The idea: advise Montez on how to act with a gentleman racist and pay back Tony Paradiso, the guinea fuck, for stealing his client.

It wasn’t long before they were meeting for drinks, Avern
showing no resentment and Montez sorry he had given up on him as his lawyer to become Tony Paradiso’s monkey. Well, he wasn’t making it into the man’s will, but was getting the house instead. Avern said, “I can get you a million and a half for it. When do you want to take possession?” In other words, when did he want the old man to die. Montez said how would that work? And Avern said, “Don’t ask unless you want it to happen.”

Next, Montez wasn’t getting the house after all, goddamn it, and was mad enough to whack the old man himself. Ten years he put in for nothing, and the old man’s ho was getting something worth as much as the house. Montez explained his part in it, the old man using him so his son the prick wouldn’t know about it. A stock certificate, Montez said, worth a million six at least, according to the old man.

Avern said, “He can still be sent to his reward any time you want. You give the ho her stock and she signs it over to you. What’s wrong with that?” Avern checked it out with Lloyd and Lloyd said yeah, that’s how he understood it was set up. Lloyd being in the will was okay with Tony Jr. And if the man was to go ahead of his time, that was okay with Lloyd. Once the will was read he was moving to Puerto Rico.

But now with Chloe dead . . .

Jay Leno was asking another nitwit who America fought in the American Revolution to gain our independence. The nitwit this time said, “Other Americans?” and laughed. He said, “Was it the South? The South Americans?” and laughed.

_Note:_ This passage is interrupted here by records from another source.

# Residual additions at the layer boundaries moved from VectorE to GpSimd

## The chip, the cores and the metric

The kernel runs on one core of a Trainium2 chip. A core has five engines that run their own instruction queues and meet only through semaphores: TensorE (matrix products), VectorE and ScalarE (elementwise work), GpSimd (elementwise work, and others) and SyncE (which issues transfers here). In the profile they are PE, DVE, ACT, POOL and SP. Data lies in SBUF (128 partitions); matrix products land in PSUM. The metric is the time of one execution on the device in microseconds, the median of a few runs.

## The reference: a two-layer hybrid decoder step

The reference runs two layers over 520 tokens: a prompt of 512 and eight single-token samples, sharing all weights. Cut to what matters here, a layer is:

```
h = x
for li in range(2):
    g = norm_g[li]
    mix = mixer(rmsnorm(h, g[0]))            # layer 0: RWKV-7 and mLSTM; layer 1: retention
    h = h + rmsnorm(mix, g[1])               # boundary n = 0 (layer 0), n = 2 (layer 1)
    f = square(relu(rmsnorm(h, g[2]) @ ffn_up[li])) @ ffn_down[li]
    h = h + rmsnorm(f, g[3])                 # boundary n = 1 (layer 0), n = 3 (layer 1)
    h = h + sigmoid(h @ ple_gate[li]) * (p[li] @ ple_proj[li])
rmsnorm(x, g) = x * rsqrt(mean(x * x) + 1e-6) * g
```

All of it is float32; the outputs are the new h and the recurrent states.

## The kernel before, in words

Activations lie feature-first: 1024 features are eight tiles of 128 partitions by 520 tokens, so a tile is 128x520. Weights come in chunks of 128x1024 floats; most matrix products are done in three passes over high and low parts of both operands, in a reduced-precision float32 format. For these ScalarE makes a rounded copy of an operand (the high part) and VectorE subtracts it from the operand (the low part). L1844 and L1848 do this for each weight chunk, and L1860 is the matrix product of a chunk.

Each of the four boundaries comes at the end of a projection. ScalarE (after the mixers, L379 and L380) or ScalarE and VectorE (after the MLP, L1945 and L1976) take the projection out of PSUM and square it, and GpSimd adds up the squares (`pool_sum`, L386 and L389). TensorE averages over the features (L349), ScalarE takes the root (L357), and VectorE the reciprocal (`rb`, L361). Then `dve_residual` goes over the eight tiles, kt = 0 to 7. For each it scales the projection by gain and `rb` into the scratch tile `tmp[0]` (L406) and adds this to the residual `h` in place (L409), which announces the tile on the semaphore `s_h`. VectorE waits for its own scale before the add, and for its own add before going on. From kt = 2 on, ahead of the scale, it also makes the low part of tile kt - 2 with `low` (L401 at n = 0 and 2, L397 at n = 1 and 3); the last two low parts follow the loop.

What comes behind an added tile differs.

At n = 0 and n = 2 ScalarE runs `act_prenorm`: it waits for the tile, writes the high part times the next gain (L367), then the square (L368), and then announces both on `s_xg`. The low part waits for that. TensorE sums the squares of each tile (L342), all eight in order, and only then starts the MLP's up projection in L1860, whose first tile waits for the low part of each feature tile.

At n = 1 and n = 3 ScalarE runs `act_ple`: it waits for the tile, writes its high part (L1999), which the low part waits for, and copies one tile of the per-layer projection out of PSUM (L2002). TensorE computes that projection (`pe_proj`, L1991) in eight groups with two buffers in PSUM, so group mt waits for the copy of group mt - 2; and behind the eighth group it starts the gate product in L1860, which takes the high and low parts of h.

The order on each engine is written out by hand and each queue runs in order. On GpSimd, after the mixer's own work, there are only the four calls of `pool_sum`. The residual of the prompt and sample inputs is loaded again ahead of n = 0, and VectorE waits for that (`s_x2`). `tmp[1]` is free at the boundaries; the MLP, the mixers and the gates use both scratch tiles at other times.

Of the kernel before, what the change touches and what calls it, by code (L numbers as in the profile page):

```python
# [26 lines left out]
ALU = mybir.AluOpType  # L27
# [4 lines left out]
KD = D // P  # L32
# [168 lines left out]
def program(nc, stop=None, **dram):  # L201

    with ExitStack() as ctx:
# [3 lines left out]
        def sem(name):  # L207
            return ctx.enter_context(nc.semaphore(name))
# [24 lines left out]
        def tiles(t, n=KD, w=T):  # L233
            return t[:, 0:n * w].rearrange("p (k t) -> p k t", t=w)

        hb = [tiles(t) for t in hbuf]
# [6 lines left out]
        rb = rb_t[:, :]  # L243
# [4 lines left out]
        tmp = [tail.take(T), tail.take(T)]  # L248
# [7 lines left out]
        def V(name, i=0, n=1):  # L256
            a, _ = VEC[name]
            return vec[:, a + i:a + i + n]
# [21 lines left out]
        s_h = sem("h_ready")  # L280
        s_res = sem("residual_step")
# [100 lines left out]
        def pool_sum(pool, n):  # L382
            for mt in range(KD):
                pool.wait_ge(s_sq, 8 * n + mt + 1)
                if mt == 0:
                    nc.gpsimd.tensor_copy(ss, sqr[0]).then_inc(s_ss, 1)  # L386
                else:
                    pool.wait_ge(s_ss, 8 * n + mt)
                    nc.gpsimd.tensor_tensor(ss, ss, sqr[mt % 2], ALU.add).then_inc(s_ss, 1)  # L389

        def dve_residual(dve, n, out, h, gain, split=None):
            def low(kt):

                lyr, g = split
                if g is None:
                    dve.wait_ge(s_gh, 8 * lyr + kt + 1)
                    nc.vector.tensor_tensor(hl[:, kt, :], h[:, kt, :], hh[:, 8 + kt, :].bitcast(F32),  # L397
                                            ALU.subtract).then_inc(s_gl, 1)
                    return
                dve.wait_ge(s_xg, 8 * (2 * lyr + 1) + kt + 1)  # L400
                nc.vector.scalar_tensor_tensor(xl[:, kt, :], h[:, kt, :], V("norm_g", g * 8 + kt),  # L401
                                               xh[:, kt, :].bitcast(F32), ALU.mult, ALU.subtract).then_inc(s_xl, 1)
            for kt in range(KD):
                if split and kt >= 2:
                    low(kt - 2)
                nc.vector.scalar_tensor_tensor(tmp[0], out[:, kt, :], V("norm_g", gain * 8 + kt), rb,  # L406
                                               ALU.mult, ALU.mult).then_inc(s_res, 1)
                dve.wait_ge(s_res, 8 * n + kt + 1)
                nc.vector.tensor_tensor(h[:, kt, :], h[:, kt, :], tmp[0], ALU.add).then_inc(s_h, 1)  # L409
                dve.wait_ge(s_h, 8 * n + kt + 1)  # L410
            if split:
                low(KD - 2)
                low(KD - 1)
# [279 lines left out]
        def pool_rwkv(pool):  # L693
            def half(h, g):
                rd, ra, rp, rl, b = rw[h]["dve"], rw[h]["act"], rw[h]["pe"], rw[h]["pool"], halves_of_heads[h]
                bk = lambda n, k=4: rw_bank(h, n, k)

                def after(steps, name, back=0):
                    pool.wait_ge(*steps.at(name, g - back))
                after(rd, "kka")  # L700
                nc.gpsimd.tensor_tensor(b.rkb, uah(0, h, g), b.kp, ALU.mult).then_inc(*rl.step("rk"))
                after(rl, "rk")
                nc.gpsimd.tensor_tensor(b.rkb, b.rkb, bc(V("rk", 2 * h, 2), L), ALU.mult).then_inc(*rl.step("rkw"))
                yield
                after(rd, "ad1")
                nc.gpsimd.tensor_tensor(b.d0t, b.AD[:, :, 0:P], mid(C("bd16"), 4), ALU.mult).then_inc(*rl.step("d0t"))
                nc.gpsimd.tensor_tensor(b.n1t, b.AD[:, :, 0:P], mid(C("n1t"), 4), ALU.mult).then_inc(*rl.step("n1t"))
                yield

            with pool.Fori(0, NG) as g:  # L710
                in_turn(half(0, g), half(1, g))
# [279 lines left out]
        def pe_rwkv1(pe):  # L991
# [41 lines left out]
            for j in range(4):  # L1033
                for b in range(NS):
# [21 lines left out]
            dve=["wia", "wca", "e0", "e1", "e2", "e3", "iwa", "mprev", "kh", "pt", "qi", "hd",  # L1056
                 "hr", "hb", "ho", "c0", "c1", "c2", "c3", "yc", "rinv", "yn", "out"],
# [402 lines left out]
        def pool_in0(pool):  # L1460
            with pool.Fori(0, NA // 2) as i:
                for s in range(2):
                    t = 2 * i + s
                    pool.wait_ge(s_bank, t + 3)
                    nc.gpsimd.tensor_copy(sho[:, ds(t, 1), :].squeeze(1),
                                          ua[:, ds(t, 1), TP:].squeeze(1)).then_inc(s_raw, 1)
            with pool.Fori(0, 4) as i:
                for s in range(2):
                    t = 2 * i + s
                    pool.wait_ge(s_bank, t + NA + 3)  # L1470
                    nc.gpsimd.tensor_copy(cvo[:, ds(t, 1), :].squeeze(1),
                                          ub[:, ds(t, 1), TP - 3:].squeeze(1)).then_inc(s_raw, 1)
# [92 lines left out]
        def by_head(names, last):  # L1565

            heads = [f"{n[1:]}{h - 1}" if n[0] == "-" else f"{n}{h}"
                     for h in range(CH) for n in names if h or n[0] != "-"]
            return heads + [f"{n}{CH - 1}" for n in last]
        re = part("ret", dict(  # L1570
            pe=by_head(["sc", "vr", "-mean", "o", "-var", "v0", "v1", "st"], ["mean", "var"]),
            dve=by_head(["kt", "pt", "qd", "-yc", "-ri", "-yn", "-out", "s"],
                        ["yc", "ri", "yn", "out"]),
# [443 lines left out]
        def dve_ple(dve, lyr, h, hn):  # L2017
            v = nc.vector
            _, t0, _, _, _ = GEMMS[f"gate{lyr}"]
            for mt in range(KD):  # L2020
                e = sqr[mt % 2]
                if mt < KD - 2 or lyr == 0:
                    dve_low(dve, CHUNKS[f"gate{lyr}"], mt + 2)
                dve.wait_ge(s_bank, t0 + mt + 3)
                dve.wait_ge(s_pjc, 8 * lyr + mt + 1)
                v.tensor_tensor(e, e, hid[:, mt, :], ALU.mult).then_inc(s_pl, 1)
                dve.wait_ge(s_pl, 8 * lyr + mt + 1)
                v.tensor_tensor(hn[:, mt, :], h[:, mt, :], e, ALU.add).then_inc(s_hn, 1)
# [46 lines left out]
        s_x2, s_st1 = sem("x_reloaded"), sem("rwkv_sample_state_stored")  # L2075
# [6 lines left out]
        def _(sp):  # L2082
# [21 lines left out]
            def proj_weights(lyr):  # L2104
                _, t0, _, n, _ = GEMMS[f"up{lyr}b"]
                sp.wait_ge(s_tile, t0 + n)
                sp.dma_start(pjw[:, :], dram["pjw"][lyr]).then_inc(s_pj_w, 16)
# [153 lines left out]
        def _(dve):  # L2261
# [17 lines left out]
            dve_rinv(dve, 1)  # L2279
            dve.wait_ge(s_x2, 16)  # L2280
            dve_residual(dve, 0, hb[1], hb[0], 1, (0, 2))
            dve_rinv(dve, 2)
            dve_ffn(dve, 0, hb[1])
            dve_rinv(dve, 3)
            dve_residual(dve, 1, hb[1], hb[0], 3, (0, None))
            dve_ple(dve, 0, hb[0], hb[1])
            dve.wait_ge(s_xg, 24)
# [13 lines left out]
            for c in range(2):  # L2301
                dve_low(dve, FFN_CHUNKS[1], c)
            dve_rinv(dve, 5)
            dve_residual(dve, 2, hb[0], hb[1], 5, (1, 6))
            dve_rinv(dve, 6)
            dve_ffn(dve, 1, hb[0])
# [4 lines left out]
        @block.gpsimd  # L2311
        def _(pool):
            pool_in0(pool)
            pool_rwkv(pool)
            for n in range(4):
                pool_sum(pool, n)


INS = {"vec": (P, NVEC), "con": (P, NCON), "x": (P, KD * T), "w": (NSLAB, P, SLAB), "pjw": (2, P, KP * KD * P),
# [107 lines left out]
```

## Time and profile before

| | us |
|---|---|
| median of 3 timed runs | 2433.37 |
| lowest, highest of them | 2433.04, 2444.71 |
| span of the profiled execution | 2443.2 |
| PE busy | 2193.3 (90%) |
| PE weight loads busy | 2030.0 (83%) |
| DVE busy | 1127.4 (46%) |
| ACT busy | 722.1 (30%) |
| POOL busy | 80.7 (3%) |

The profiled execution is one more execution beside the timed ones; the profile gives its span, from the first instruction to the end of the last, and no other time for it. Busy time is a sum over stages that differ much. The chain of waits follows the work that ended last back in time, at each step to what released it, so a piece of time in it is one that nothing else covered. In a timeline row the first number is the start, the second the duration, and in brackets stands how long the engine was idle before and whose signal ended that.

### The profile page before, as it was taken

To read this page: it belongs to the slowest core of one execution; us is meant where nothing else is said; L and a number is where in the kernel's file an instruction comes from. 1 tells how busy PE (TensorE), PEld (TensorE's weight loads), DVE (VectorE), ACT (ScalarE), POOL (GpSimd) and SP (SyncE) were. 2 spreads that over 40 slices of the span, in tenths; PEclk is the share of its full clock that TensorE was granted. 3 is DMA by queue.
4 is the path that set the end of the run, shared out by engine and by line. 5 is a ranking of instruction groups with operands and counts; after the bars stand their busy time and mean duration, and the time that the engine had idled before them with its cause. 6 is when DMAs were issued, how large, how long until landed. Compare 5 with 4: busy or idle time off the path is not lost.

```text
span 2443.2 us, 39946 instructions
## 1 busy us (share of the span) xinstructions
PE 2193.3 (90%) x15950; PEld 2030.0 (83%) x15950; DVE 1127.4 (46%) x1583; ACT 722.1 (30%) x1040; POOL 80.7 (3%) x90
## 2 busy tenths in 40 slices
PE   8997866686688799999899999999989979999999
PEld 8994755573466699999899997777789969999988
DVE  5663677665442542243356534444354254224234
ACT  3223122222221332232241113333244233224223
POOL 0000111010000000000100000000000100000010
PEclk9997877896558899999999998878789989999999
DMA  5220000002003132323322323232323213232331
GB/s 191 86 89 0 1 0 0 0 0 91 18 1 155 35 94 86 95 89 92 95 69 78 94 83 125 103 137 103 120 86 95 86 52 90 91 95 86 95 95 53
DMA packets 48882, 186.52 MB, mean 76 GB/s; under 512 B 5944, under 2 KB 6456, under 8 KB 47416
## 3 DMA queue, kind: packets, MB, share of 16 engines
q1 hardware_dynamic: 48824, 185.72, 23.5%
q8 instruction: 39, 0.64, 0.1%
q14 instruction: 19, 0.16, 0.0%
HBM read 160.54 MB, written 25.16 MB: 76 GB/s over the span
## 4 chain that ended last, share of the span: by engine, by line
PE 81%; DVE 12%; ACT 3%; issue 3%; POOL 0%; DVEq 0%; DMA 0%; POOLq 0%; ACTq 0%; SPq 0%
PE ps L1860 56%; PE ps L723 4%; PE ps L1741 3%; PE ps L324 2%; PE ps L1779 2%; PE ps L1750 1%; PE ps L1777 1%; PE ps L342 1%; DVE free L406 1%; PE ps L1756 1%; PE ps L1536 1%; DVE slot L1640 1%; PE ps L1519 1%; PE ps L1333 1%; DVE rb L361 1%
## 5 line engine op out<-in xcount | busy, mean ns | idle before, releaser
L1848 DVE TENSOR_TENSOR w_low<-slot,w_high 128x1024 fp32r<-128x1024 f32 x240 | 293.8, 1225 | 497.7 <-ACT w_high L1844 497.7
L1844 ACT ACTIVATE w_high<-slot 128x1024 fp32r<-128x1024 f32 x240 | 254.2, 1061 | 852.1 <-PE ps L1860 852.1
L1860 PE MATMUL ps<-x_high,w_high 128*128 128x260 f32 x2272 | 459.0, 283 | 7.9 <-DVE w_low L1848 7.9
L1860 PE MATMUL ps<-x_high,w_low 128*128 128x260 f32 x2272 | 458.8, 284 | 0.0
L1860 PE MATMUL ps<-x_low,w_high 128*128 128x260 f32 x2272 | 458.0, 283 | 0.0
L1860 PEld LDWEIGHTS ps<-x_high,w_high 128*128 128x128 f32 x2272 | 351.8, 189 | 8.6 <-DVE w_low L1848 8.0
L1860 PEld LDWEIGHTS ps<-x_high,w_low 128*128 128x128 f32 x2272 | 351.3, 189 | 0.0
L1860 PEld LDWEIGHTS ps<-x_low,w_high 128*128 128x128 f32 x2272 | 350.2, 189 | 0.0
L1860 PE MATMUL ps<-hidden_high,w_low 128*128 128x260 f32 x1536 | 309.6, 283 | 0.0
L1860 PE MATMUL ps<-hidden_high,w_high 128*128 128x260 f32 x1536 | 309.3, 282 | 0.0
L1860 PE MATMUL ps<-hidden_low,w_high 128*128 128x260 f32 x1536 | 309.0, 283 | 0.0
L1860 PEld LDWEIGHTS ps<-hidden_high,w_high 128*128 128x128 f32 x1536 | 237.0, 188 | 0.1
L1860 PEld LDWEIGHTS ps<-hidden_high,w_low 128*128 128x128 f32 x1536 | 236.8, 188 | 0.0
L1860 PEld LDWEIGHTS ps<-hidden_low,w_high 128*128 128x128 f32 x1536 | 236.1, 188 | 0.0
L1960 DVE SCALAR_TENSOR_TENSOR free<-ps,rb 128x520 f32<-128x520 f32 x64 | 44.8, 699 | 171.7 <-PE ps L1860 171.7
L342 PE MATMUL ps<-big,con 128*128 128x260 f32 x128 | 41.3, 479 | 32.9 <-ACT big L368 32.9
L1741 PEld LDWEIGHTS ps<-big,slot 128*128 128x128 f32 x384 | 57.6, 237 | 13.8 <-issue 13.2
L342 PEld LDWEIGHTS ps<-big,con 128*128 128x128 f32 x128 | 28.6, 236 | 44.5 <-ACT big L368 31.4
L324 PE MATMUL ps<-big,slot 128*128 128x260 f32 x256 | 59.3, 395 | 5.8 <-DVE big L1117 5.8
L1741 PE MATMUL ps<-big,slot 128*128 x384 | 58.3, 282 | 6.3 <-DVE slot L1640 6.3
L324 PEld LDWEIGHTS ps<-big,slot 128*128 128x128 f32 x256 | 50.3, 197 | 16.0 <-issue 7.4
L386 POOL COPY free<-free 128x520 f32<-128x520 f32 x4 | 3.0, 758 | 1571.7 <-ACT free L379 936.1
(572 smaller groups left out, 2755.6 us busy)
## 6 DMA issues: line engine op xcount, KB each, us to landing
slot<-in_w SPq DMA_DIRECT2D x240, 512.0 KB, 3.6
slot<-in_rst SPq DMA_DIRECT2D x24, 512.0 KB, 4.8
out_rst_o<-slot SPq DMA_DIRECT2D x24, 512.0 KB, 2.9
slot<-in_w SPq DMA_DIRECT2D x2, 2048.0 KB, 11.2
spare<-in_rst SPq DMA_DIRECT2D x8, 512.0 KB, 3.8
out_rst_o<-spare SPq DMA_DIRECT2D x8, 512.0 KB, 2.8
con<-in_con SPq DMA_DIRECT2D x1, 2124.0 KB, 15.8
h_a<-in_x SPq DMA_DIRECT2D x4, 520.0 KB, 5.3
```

The nitwits knew they were wrong and thought it was funny.

Montez thought he was a genius making Kelly pose as
Chloe. He got the cops on him as a suspect and Fontana and Krupa pissed off enough to want to shoot him. Which could happen.

His phone rang with an annoying sound.

Montez said, “Whereabouts in Bloomfield Hills do you live?”

“You’d never find it,” Avern said. “What’s up?”

“I went to see this Kelly at her place? She says get the stock certificate and bring it to her and she’ll take a look at it.”

“That’s the idea, isn’t it?”

“I don’t know can I trust her. She was real friendly though, sounding like she wanted to help me out.”